I think that every legislator be compelled to know the differences among million, billion and trillion before they are allowed to run for office, so we don’t get silly statements of “billions and billions, and billions of acres are locked up by the federal government.”  The whole country has fewer than 2 billion acres.  If you don’t have the sense of what a billionaire is, you can’t appreciate how much money that is.  A billionaire could spend two thousand dollars a minute for a full year, day and night, before they would run out of money.  Ten million dollar house bought Monday morning?  Paid off Thursday evening.
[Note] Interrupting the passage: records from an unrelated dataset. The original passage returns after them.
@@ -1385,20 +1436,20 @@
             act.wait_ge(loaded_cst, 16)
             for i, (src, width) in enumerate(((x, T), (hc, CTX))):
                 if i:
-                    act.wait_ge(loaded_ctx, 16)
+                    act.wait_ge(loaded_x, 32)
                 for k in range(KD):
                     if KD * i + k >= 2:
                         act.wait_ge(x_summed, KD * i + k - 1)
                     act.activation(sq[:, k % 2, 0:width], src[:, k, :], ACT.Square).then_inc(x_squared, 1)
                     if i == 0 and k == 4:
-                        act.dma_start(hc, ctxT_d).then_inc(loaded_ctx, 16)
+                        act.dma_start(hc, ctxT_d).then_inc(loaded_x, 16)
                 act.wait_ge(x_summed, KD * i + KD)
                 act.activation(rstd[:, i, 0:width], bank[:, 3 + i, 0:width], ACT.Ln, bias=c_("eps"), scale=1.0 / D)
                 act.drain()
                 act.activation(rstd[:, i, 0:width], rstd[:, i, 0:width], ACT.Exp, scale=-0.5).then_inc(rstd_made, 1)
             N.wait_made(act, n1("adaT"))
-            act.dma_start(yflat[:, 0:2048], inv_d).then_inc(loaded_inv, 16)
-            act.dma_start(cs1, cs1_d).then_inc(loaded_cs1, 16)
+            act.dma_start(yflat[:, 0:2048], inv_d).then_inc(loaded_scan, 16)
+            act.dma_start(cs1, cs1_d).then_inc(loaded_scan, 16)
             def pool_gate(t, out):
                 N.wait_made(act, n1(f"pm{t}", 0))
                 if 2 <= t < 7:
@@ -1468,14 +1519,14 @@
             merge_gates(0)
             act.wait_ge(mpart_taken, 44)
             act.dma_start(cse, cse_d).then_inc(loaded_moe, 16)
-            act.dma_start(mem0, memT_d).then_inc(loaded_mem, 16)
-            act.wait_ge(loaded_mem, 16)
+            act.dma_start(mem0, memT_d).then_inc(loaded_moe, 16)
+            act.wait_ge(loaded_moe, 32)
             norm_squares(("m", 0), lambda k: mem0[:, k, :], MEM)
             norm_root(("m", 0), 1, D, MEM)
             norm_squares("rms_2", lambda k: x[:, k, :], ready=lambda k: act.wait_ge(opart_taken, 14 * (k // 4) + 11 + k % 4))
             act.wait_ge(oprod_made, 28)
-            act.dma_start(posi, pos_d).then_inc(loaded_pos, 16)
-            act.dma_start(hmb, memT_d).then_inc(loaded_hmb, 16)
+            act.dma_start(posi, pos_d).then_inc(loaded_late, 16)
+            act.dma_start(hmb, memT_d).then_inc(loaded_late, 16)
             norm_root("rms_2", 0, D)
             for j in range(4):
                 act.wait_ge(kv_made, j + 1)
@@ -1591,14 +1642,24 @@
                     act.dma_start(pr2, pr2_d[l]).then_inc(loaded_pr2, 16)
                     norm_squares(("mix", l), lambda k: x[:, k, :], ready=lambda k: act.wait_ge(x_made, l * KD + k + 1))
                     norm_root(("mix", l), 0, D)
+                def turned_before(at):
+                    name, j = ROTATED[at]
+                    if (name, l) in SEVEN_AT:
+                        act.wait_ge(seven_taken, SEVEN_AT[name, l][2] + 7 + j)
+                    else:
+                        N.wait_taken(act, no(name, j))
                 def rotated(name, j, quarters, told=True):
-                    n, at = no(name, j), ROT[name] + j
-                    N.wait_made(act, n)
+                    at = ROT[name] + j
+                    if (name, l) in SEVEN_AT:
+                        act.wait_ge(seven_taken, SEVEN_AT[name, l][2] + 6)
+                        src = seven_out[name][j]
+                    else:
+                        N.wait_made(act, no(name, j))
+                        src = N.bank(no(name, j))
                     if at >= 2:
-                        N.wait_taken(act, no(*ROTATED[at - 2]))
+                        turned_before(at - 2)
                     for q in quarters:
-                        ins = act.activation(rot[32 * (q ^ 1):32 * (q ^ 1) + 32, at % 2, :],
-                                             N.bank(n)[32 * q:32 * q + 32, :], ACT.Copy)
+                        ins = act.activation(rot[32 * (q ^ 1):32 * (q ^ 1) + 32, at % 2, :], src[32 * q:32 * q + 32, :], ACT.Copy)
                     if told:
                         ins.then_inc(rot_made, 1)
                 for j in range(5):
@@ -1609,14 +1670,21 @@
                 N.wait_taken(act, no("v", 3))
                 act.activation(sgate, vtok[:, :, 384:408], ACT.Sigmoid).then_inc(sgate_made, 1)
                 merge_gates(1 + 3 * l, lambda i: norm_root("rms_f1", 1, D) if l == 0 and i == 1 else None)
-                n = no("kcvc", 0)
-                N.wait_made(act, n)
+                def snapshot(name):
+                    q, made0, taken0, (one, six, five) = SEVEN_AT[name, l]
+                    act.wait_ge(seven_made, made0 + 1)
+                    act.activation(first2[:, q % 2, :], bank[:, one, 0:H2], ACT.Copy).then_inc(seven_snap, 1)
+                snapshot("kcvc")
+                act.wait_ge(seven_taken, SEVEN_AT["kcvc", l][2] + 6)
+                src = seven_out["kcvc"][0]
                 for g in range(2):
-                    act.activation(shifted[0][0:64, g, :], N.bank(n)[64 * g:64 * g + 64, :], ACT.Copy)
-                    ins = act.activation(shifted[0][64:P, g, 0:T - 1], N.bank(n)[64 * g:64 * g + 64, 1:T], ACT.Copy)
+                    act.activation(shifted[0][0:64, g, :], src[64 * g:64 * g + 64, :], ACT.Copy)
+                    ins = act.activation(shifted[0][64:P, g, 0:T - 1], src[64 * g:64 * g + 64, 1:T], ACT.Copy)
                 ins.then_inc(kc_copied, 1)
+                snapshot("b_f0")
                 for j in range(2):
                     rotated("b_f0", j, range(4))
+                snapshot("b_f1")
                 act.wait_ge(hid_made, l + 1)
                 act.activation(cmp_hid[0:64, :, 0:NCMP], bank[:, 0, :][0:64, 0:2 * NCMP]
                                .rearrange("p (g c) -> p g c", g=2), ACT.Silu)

“We use something called a confidence interval.  That is a range around an estimate where we state how confident we are that the true value lies in the interval.  It isn’t probability, it’s confidence.  You see, there exists a true value, but it is unknown and unknowable.  The range we have will either contain that true value or it won’t.  That is a 100%-0% question and not helpful.  We have 95% confidence intervals to explain that if we were to take 100 different samples, obtain 100 different estimates and confidence intervals, 95% of them would contain the true value, but we wouldn’t know which 95.  See?  We don’t know the answer.  But we are highly confident we can construct an interval wherein it lies.

Knowing confidence intervals would have been useful for journalists who reported on the once famous 44,000-98,000 deaths annually due to medical errors.  They rounded the latter figure up to 100,000 and used it, but the point estimate of 71,000 was the single best number.  Zero was not possible, nor 10,000, nor a million, not possible if we are going to remain sensible about the world.

“Global climate change likelihood is prediction, which lends itself to statistics and to confidence intervals, and the IPCC was more than 95% confident years ago, a strong statement of science.  It means that the interval they calculated was highly likely not to contain 0, no temperature rise.  It is incumbent upon those who disagree to come up with a confidence interval so that we can look at their data and see what assumptions and calculations their models have.  This would prevent a lot of unnecessary arguing, and the arguments we have would be more appropriate.

“Means and medians are basic concepts people should understand, because a mean, the average, is affected greatly by outliers, whereas the median is not nearly as sensitive.  Housing prices and salaries are much better described by the median.  

People talk about a non-existent term called the Law of Averages.  I’d not teach it, and maybe it would go away. There is The Law of Large Numbers, which says frequencies of events with the same likelihood of occurrence even out, given enough trials or instances.”

“I can see that a lot of you are yawning and looking fried.  I’m giving you a year’s curriculum in a few minutes.  Imagine, however, how useful all this stuff might be if I had a year to teach it to students.  I actually tried to do that in Tucson in 2011, for free, as a trial course, my swan song before leaving town 3 years later.  But I didn’t have an education degree, and the school had other priorities.  Such a shame, really.   OK, let’s take a break, and come back and I’ll finish the summary.”